From their origins in Africa, humans now claim and occupy every continent except Antarctica. Today, we seem to accept without question the notion that humans are migratory creatures. But how did this unlikely primate become so numerous and so widespread across the globe? How did humans survive as they moved across the earth's various landscapes? From where did they start and where did they go?

This unit explores both the history of human migration and the means by which scholars have begun to unravel the clues of this ancient story. The story of human migration began when the first humans picked up bundles, weapons, and children, and moved toward a different location. They moved because they had to — whether their reasons were decreasing access to food and shelter, population pressure, or environmental degradation. They moved, in other words, when the risks of staying in place exceeded the perceived dangers of venturing to a new area. In doing so, they hoped to better their chances of surviving, thriving, and reproducing.
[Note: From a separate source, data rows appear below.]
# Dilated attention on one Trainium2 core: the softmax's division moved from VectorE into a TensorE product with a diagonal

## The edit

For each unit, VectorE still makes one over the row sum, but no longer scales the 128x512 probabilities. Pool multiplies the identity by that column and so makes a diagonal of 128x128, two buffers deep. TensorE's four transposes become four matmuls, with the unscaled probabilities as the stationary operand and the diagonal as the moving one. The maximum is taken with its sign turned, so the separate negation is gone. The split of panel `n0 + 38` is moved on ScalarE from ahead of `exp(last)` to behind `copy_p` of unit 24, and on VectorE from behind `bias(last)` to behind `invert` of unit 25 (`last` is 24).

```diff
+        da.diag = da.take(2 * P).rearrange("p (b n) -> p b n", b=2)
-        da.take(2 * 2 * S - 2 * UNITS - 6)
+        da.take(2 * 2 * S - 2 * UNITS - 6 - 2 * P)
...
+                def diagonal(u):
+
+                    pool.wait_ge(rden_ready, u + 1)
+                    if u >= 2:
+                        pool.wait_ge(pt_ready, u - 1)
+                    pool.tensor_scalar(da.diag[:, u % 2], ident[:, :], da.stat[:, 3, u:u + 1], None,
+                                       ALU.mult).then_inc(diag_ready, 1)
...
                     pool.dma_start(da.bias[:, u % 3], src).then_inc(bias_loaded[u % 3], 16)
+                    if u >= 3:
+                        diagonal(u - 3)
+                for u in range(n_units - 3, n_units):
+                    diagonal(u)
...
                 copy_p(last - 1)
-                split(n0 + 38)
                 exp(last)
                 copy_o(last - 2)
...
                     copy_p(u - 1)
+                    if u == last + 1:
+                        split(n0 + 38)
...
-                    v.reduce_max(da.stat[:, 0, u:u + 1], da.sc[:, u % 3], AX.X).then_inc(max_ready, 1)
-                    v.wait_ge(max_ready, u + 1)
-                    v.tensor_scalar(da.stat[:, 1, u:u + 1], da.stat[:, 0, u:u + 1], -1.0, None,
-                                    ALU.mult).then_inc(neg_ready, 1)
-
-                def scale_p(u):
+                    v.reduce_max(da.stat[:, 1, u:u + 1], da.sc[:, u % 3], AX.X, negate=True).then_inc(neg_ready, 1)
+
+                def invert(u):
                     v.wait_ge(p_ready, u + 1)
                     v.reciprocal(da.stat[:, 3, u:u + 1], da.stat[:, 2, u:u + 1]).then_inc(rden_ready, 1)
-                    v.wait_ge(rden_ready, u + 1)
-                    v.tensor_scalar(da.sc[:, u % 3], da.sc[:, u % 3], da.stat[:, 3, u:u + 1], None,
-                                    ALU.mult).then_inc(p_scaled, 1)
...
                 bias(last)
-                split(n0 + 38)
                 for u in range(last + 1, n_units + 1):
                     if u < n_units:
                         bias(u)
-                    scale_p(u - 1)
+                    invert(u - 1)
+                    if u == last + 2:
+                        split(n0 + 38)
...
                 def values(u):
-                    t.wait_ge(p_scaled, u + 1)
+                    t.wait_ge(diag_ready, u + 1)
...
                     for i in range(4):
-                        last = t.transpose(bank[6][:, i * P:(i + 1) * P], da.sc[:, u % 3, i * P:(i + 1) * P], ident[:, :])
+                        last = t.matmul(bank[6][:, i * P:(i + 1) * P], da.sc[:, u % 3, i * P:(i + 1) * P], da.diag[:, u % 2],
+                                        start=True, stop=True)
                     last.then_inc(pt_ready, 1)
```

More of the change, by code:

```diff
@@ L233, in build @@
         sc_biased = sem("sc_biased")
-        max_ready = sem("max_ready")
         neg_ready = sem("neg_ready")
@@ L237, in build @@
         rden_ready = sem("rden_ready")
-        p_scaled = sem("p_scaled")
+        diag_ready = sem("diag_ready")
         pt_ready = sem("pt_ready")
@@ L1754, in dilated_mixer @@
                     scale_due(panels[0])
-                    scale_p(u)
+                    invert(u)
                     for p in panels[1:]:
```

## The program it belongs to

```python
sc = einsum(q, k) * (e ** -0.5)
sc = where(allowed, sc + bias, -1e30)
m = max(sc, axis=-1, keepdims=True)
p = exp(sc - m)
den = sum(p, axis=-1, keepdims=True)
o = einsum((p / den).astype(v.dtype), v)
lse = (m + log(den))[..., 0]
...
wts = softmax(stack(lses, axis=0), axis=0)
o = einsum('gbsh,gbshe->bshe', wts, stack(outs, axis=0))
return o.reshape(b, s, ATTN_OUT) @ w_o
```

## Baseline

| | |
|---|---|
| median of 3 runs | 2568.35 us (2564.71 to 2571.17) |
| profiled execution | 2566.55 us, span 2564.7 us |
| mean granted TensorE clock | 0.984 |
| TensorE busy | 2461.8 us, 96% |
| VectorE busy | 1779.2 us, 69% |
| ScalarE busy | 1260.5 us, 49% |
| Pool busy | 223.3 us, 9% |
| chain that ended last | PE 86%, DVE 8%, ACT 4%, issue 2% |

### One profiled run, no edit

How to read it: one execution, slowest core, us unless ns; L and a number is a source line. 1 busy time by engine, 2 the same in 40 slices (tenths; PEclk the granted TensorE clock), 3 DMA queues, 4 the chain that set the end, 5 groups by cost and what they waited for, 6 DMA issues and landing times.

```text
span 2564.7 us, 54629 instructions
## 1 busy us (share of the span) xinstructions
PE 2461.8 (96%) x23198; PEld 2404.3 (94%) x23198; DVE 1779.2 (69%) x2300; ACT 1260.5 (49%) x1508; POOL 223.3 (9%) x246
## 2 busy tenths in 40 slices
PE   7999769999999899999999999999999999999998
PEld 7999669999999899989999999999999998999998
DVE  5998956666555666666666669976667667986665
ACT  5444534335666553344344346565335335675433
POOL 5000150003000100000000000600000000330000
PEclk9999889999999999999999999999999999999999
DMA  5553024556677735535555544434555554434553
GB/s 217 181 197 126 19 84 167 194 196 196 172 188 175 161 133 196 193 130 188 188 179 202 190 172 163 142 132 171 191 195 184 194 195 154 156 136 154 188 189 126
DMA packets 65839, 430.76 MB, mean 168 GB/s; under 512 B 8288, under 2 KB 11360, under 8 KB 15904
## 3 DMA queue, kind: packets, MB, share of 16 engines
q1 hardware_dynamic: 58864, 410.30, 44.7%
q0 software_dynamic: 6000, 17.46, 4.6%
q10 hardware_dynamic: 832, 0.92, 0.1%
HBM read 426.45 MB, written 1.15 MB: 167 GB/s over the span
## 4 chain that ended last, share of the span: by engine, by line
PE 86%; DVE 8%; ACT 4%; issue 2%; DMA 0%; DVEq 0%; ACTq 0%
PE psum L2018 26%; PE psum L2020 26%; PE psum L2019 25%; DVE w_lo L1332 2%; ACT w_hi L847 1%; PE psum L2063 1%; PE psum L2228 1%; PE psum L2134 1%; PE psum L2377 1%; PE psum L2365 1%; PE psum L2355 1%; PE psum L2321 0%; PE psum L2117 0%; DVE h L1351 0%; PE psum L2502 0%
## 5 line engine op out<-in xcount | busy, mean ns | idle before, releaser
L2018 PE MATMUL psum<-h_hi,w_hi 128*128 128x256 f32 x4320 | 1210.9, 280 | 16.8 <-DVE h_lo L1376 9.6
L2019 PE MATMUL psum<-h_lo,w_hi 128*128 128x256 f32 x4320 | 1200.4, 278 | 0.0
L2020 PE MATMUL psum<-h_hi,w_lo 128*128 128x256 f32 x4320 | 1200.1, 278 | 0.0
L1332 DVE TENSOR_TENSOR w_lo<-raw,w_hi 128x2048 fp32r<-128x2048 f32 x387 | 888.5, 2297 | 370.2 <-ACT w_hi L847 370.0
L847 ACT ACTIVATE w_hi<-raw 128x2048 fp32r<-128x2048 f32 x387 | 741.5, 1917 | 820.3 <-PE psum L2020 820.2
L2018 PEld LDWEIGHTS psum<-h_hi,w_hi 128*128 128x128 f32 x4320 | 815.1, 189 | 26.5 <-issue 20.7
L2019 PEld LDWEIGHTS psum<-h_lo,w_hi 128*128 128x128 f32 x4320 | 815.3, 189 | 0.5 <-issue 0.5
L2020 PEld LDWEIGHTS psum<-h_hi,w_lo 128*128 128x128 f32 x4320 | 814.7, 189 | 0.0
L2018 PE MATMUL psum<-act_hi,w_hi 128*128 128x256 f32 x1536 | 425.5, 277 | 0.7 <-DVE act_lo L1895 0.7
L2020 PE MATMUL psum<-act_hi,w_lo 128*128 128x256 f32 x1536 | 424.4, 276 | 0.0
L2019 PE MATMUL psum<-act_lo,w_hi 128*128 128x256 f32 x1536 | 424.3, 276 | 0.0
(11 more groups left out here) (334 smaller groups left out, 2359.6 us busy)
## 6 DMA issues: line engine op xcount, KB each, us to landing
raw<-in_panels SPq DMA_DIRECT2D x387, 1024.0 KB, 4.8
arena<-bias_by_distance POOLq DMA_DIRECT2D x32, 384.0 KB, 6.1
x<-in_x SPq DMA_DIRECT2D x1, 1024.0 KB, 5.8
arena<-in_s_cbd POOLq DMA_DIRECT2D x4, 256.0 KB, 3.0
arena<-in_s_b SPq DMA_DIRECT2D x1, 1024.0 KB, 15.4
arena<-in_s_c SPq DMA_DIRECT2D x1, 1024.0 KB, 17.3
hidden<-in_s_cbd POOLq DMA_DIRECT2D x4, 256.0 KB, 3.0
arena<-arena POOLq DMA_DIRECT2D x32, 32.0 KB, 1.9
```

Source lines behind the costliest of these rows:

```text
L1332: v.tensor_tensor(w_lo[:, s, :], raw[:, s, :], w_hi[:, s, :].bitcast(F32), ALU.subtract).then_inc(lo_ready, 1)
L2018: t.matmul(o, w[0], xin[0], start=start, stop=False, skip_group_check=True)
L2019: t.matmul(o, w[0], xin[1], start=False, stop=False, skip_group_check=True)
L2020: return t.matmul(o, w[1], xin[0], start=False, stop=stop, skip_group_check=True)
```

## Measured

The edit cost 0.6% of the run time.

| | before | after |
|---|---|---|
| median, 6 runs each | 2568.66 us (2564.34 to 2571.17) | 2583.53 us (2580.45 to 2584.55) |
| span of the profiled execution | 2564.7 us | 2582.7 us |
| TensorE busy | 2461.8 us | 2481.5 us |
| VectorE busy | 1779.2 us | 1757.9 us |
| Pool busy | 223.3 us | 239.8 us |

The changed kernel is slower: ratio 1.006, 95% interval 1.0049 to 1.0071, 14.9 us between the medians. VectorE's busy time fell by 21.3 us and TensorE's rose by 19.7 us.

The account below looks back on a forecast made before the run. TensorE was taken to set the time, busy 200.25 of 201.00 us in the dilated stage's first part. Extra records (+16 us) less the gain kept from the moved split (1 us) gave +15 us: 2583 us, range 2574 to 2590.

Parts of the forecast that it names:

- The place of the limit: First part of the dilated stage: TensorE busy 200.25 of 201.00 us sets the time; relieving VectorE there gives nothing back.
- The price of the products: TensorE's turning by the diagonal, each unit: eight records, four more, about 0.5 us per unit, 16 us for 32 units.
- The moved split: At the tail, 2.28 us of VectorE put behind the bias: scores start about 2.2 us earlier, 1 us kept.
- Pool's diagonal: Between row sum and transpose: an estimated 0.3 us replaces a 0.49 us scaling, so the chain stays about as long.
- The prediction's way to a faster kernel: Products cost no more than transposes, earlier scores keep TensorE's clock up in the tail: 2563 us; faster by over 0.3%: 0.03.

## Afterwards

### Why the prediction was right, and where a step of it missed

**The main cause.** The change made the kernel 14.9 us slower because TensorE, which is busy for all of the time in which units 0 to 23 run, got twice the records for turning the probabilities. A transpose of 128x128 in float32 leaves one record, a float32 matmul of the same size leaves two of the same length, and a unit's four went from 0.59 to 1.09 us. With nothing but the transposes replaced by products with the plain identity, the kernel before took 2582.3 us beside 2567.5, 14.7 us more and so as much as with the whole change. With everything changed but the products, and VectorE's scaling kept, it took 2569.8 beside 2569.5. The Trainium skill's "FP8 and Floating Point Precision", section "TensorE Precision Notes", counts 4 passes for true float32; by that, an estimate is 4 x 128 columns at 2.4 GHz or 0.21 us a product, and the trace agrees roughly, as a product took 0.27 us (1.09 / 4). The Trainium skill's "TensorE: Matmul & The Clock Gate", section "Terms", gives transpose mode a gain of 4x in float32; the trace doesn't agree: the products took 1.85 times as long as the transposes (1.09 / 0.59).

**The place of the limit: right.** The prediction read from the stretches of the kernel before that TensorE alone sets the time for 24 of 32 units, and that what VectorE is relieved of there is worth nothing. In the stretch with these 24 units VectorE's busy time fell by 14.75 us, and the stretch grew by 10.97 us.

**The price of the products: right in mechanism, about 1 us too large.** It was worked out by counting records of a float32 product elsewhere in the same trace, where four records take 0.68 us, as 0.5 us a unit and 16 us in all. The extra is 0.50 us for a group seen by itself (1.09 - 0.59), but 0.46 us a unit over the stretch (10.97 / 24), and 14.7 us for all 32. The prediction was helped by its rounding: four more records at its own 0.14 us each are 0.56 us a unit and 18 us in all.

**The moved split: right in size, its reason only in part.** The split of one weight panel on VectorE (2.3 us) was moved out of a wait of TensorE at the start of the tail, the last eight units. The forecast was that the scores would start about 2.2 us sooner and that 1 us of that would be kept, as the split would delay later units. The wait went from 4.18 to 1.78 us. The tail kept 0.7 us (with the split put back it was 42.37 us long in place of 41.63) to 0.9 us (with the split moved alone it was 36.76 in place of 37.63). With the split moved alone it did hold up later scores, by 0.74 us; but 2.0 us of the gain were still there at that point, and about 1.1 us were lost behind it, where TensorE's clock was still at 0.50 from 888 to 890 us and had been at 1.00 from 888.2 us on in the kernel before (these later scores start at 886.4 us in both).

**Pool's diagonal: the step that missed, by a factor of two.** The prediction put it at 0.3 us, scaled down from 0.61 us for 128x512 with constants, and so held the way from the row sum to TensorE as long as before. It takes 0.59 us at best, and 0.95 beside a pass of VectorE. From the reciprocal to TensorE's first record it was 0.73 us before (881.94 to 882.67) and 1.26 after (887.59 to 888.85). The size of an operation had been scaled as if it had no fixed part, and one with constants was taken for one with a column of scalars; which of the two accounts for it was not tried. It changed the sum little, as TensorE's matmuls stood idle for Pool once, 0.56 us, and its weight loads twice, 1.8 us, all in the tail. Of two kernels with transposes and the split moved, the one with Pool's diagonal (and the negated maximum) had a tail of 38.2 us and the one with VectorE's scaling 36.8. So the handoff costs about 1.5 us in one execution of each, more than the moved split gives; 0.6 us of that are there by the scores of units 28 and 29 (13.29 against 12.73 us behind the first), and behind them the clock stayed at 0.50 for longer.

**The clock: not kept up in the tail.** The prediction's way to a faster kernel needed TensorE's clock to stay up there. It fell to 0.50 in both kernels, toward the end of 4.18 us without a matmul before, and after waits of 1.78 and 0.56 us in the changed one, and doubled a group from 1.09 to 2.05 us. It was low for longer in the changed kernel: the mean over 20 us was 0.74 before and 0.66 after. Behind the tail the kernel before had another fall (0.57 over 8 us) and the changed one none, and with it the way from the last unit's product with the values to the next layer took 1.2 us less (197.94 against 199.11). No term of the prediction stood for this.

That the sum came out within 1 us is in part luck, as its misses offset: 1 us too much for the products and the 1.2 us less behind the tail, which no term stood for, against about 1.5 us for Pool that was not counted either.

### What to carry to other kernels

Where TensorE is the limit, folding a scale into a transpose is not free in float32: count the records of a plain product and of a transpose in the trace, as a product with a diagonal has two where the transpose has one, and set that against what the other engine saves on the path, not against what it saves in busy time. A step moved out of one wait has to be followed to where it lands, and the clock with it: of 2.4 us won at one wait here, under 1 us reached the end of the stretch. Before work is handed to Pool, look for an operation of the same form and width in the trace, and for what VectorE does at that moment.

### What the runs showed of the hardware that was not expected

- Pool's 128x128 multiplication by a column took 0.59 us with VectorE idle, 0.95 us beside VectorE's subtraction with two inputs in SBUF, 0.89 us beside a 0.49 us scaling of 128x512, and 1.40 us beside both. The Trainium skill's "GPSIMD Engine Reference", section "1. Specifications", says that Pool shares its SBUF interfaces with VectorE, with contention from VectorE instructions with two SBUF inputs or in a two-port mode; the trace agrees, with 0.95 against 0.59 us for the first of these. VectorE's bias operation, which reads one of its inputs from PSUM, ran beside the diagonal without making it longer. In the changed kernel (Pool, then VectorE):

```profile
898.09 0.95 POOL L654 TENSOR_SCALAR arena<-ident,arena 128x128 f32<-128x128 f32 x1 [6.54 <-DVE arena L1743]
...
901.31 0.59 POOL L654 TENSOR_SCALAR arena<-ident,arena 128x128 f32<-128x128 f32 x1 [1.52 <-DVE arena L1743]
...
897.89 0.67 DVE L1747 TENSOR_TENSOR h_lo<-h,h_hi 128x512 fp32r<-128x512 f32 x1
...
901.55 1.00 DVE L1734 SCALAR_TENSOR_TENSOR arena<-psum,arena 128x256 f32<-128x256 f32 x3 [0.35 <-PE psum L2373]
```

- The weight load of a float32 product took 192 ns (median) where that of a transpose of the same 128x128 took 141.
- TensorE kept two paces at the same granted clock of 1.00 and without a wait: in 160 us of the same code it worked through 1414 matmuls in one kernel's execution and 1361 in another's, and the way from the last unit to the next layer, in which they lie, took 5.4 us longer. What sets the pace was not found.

Eventually, humans moved across nearly all of the earth's landscapes, including rainforests, deserts, tundra, ice, oceans, and mountains. Scholars speculate that their upright stance and large brains assisted humans in developing the means and the strategies to move over long distances. These same features enabled humans to overcome environmental and physical barriers in a variety of landscapes, and to adapt successfully to the social, political, and ecological realities of their new homes. The result has been the expansion of the species from a mere ten thousand to twenty thousand individuals at the beginnings of human migrations to more than six billion individuals today.


Time Period: Foundations

The major feature of world populations through time is their increasing numbers. It is likely that many early human migrations resulted from the pressure of such demographic increases on limited food resources; disease, drought, famine, war, and natural disaster figure among the most important causes of early human migrations. Approximately 100,000 years ago, the first migrations of Homo sapiens out of their African homeland likely coincided with the ability to use spoken language and to control fire. Over the next 87,000 years humans migrated to every continent, encompassing a wide variety of natural environments. The Americas were the last continents to be reached by Homo sapiens, about 13,000 years ago.

AP Themes:

  • Explores interactions in economies and politics because conflict between peoples was likely one of the reasons early humans migrated away from their homelands.
  • Examines change and continuity by focusing on global changes in human population distribution in the Foundations period.
  • Discusses technology, demography, and environment by looking at the ways in which technologies such as fire were critical to changing global human demography. In turn, these changes had profound effects on natural environments.


  • Question 1: How and why did early humans migrate out of Africa and across the earth's varied landscapes?
  • Question 2: What kinds of evidence do scholars use to trace the paths of early human migrations?
  • Question 3: How can contemporary people's creation myths and spoken language give scholars clues about the paths of early human migrations?
  • Question 4: Early humans moved across the earth's landscapes in response to the challenges and opportunities posed by the environment. Global migration continues today. How have the reasons for human migration changed over time?


How is this topic related to Increasing Integration?

All humans are linked through their common origins in Africa.

How is this topic related to Proliferating Difference?

Since the time humans began to migrate out of Africa 100,000 years ago, human populations have developed different myths, languages, cultures, and physical features.